Ayak Bacak Fabrikası Üzerine

Pinterest LinkedIn Tumblr +

Bu sene 2 Mayısta başlayan 19. İstanbul Amatör Tiyatro Günleri’nin ikinci hafta sonunda, Sermet Çağan’ın yazdığı, Ege Üniversitesi Tiyatro Topluluğu’nun sergilediği “Ayak Bacak Fabrikası” adlı oyunu izleme şansı bulduk.

 Uzun yıllardan beri İATG’ye katılan topluluk bu sene kalabalık bir kadroyla izleyici karşısına çıktı. Geçtiğimiz yıl Bertolt Brecht’in Mahagonny Kenti’nin Yükselişi ve Düşüşü adlı oyunuyla seyrettiğimiz EÜTT, bu sene Türkiye Tiyatrosu’ndan Sermet Çağan’ın 1963 yılında kaleme aldığı, o dönemde Anamur çevresindeki köylerde yokluktan ötürü Fink ekmeği yiyip kötürüm kalan insanların hikayesini anlatan “Ayak Bacak Fabrikası” adlı oyunu sergilediler.

 Oyunun yazıldığı dönemin toplumsal, ekonomik ve siyasal sorunlarını dile getiren oyun, grup tarafından güncele dair tartışma yürütme ve Türkiye Tiyatrosu ile tanışıklık kazanma sebebiyle seçilmiş. Grup tarafından güncel bir tartışmayı işlemek üzere nükleer santrallerin sorunsallaştırıldığı bir ön oyun eklenmiş. Metnin güncelleştirilmesi açısından önemli olan bu hamle, oyunun genelinde işlenemeyince ve bir son oyunla da desteklenemeyince oyundan bağımsız bir bölüm olarak karşımıza çıktı. Metinde didaktik kalan kısımlara müdahale etmeye çalışan grup bu kısma dair çalışmalarını, Türkiye Tiyatro Tarihi okumalarını, Türkiye Siyasi Tarihi okumalarıyla birlikte yaparak desteklemeye çalışmış. Metne yapılan müdahalelere bakıldığında, toplumun homojenleştirilmesinin biraz daha kırılabileceği; ayrıca halkın “koyunlaştırılmasının” sorunlu bir şekilde gösterildiği fuayeye katılan seyirciler tarafından vurgulandı.
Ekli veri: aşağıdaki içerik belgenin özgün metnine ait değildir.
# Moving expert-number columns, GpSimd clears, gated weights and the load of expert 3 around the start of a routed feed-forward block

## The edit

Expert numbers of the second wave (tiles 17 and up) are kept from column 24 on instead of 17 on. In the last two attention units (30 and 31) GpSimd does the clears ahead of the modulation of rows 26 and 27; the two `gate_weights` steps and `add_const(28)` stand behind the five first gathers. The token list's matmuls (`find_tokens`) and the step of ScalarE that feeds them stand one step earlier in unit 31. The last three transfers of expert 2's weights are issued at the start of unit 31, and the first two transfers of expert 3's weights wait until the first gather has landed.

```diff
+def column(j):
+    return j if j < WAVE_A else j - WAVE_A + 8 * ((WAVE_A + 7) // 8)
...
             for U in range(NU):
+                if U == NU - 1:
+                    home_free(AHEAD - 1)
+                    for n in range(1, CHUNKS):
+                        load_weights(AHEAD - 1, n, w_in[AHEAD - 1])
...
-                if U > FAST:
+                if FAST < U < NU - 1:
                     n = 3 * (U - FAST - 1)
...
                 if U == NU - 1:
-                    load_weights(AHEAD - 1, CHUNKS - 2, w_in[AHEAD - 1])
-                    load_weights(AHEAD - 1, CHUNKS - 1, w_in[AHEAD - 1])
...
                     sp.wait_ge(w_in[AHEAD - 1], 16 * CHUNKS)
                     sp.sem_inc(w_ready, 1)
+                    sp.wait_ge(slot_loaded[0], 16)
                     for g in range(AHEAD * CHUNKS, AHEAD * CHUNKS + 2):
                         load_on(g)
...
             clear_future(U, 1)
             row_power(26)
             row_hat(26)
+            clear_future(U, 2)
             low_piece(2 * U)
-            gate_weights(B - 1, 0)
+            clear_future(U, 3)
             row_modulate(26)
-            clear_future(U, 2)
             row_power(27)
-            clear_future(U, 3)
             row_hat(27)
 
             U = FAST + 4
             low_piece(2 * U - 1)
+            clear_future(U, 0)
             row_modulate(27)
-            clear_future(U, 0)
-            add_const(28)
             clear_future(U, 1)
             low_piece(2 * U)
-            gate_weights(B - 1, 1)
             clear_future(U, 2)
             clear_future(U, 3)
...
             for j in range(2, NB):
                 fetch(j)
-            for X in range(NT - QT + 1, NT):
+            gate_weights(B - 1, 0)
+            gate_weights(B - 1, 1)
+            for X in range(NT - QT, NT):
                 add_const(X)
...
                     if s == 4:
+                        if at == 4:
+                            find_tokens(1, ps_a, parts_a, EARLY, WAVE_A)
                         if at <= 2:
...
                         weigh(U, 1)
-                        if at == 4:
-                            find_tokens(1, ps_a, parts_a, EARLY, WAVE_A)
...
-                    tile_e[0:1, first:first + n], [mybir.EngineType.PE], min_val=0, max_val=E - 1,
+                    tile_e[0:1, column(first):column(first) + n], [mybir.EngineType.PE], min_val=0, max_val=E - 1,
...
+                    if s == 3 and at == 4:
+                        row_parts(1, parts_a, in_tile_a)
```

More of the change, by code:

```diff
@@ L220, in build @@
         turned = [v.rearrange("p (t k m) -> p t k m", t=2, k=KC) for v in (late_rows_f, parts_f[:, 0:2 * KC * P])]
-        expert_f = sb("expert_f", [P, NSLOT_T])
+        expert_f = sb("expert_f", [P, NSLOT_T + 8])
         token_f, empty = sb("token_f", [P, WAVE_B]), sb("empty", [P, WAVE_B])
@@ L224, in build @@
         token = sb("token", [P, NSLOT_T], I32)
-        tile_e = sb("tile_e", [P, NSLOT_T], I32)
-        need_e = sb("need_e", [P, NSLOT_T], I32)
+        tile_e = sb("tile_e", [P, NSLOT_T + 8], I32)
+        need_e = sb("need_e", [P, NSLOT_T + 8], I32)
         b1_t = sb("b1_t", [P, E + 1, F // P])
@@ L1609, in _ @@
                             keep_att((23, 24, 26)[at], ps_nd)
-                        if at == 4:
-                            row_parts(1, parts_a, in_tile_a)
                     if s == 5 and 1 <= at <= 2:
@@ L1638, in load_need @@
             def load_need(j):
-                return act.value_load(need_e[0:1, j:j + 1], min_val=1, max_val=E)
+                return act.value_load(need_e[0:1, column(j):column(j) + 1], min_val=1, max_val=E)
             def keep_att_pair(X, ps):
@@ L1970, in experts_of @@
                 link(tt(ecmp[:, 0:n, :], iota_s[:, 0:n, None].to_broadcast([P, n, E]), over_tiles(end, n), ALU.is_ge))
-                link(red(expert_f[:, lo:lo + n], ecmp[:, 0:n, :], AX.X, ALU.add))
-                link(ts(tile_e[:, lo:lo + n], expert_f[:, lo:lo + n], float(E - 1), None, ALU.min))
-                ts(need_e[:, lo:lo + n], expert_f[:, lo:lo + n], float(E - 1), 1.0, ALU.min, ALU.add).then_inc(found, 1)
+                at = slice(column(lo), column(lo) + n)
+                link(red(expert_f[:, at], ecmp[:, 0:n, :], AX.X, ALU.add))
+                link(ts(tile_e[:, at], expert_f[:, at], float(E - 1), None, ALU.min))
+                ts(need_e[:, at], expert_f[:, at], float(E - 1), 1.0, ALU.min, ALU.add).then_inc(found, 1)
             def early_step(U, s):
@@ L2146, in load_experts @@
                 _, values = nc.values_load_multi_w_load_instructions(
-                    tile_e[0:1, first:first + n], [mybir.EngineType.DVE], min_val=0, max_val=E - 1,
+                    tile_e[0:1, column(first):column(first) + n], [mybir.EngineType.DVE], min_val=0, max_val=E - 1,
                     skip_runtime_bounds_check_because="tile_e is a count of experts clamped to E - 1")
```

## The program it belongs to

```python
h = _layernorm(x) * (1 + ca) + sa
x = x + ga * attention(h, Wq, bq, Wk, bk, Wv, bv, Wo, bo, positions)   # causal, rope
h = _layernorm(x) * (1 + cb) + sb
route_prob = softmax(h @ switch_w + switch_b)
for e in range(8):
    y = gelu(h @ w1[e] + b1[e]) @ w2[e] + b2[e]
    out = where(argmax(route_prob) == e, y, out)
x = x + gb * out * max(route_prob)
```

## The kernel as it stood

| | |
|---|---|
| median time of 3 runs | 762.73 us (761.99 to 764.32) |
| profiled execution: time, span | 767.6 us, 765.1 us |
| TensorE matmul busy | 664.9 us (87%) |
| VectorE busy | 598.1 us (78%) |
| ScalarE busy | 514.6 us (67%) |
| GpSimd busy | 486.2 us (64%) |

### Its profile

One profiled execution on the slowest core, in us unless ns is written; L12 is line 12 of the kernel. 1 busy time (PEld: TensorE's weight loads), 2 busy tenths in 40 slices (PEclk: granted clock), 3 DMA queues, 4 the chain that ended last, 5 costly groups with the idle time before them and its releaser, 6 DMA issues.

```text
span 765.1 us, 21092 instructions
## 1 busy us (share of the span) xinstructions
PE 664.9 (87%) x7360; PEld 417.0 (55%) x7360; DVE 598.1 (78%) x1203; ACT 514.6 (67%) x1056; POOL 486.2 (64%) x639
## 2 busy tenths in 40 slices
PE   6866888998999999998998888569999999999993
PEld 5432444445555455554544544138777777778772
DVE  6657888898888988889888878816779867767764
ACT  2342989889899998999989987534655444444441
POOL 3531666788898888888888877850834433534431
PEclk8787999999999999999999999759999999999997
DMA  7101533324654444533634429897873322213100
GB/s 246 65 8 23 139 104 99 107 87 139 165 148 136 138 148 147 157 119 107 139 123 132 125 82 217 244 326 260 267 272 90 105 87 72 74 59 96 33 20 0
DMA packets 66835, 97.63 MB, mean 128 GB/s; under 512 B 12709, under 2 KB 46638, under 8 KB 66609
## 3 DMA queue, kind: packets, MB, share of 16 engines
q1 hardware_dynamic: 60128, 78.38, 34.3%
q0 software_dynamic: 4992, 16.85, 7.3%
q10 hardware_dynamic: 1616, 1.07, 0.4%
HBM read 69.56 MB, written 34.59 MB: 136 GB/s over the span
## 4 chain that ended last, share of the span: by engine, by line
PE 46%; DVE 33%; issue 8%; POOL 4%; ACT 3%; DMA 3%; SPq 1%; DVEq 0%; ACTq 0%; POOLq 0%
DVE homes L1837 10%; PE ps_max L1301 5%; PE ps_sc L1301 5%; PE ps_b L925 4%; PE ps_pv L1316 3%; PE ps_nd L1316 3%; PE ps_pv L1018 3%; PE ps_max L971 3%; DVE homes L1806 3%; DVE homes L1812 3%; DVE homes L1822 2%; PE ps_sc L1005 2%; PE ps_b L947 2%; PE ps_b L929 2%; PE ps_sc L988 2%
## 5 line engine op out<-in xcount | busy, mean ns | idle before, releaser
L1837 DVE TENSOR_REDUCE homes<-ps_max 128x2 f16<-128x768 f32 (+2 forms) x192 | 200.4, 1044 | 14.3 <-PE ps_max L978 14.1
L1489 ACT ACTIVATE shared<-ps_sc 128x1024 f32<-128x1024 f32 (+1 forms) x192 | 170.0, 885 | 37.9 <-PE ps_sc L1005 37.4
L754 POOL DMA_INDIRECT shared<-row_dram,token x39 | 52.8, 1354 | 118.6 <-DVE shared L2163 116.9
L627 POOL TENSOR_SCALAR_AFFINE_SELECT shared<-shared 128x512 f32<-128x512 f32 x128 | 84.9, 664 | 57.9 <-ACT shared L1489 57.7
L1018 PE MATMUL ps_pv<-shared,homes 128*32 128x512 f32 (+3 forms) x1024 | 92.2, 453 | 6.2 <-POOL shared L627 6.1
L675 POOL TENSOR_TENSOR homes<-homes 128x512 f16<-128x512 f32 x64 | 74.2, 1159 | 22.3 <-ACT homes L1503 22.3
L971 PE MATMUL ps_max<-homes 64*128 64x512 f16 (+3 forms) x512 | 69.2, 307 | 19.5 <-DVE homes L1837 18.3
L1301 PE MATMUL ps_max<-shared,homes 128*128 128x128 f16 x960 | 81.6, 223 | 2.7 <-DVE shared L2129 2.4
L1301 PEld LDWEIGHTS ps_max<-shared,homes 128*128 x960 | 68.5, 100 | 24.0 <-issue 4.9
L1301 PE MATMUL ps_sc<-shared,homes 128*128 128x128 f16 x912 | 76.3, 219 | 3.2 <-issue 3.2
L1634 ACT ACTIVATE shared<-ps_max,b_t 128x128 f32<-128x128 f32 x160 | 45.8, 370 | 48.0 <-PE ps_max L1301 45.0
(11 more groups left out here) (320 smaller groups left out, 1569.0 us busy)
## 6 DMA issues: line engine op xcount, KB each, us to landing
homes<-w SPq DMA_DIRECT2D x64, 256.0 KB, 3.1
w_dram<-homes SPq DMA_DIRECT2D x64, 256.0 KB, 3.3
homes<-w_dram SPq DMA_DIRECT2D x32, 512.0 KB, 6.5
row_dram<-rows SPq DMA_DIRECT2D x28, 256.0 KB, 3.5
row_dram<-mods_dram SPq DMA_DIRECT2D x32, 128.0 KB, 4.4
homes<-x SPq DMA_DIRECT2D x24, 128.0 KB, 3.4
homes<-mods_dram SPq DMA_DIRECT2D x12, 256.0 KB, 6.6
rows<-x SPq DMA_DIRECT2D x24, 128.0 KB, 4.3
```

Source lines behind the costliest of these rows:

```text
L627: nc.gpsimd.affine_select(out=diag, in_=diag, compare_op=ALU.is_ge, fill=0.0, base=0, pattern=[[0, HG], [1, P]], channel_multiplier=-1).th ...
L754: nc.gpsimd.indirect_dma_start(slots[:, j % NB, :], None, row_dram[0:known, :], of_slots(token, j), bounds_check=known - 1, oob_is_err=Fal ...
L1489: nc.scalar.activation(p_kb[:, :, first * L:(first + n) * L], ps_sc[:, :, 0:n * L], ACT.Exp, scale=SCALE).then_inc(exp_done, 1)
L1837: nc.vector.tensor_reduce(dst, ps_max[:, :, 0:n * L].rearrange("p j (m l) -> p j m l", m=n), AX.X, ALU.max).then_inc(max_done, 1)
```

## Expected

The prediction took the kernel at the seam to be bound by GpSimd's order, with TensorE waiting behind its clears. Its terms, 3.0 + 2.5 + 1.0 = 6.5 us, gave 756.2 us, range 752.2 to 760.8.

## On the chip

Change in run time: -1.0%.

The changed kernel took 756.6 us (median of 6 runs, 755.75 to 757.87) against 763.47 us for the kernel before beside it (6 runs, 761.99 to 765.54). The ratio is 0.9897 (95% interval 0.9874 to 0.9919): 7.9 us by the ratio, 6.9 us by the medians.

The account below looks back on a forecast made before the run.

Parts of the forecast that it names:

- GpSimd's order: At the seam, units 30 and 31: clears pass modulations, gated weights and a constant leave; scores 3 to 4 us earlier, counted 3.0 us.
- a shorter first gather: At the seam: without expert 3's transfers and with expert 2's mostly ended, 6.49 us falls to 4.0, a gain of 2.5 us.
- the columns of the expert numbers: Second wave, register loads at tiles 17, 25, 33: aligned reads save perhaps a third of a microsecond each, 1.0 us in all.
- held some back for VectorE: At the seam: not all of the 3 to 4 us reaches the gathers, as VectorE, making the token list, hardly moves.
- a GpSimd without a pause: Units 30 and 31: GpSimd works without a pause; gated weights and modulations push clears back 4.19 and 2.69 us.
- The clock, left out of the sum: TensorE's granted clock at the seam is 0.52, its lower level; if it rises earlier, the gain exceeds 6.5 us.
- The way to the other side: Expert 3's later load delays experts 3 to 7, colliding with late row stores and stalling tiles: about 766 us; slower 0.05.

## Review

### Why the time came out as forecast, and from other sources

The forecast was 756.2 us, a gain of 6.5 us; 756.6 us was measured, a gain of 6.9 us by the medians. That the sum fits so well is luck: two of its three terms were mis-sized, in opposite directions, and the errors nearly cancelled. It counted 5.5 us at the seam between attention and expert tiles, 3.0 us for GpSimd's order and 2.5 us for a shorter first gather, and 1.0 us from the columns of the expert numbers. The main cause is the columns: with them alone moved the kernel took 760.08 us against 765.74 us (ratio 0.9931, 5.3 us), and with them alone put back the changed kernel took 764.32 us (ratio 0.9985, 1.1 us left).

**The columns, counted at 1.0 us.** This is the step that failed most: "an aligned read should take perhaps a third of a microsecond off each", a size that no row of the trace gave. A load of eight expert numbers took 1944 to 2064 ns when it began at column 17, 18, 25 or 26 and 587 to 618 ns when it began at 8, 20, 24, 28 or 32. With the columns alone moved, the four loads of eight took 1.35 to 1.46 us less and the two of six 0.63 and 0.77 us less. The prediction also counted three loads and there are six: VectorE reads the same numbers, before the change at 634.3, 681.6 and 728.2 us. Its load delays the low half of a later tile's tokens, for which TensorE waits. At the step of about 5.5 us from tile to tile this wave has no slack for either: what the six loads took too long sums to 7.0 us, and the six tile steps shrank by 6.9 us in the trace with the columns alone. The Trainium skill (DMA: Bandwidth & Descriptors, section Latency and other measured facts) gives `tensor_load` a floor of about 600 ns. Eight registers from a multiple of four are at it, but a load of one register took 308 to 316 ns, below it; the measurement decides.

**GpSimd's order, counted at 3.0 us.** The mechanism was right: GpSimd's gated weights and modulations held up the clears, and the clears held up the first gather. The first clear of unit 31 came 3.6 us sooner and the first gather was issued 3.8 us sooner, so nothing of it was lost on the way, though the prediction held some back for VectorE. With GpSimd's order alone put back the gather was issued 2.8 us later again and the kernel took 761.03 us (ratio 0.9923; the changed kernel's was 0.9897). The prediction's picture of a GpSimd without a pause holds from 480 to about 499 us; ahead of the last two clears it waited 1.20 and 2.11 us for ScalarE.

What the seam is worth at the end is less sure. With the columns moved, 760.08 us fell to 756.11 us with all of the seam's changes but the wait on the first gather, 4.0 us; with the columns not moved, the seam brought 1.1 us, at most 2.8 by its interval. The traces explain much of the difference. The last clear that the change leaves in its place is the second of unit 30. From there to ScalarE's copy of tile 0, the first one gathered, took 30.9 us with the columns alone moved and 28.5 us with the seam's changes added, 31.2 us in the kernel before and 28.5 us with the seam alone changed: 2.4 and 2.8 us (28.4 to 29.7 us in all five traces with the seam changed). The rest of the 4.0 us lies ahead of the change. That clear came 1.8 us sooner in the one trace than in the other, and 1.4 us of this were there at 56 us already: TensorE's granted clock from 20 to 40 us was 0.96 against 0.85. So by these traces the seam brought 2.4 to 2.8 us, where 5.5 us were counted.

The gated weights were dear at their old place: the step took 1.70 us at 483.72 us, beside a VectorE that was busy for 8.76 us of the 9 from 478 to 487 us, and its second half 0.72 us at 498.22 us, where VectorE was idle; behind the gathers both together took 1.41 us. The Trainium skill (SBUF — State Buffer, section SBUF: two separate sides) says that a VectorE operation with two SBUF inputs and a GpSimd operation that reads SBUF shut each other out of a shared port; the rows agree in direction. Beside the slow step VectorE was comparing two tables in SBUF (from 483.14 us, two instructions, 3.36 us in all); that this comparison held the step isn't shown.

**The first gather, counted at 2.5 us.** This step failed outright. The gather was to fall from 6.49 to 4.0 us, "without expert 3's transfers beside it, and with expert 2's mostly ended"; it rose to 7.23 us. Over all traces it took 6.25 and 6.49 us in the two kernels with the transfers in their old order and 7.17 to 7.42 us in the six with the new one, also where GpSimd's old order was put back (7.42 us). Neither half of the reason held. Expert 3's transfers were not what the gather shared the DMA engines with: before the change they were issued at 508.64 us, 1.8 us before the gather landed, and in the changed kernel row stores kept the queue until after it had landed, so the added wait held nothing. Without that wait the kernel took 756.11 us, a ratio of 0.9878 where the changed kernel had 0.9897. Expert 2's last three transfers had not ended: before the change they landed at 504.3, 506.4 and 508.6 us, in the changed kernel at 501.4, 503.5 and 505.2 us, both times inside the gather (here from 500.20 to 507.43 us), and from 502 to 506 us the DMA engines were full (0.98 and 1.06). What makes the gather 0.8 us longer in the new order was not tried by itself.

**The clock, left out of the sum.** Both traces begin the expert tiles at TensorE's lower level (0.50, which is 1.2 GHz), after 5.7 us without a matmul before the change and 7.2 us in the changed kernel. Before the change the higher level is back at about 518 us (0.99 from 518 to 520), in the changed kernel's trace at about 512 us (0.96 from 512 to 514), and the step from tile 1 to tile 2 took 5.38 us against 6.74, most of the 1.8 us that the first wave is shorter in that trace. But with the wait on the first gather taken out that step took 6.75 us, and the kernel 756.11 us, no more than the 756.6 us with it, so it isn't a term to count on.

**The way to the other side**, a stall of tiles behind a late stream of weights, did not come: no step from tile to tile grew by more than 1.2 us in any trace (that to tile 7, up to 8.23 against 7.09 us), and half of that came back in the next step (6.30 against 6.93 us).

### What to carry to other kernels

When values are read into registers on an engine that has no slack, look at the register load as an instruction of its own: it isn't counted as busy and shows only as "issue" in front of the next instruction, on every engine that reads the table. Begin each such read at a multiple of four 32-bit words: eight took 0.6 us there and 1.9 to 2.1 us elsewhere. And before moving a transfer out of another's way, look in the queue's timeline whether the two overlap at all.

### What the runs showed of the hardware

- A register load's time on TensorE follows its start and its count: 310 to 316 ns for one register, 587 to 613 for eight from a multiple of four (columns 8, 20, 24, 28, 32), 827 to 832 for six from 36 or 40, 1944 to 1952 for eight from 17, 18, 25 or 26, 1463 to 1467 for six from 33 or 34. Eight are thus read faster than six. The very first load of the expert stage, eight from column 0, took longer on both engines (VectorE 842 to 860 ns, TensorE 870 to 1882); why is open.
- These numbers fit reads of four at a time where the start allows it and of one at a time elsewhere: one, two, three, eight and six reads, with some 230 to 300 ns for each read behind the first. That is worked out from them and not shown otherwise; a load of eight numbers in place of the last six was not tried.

 Oyunun dramaturjisine dair ise, grubun çalışmaları Eylül ayında masa başı faaliyetleri ile başlamış. Okuma çalışmaları ile desteklenen dramaturji çalışmaları, kadroya yeni üyelerin eklenmesinden sonra kolektif bir şekilde yapılmaya çalışılıp, reji faaliyetinin toplulukla birlikte yapılması hedeflenmiş. Oyun sonrası fuayede yürütülen birkaç tartışmaya değinecek olursak; halkın çok çabuk yön değiştirmesinin nedenlerinin net bir şekilde görülmemesinin sorunlu olduğu konuşuldu. Bu tartışmaya dair, halkın iki yöne sürüklenirken, aradan çatlak sesler çıkmamasının toplumu homojen bir yapı gibi gösterebileceği; bunun da toplumda muhalif bir yapının gösterilememesi durumuna yol açtığı, sonuç olarak da bu durumun oyunun genel dramaturjisiyle uyumsuzluk yaratabileceği eleştirisi yapıldı. Bunun dışında halk içinden çıkmasa da muhalif bir odağın varlığı oyunda gözler önüne serilmiş; ancak bu odağın yalnızca kolluk güçleriyle bastırılması ve üzerindeki ideolojik baskının sahnede gösterilememiş olması sorunlu bir durum olarak karşımıza çıkıyor. Bu sorunun giderilmesi için fuayede, İzmirli bir topluluk olan EÜTT oyuncularının kendi günlük pratiklerini sahneye taşımalarının, halk dramaturjisini çeşitleyebileceği, dolayısıyla halkın içerindeki muhalif grubun görünürlüğünü arttırabileceği yorumu yapıldı.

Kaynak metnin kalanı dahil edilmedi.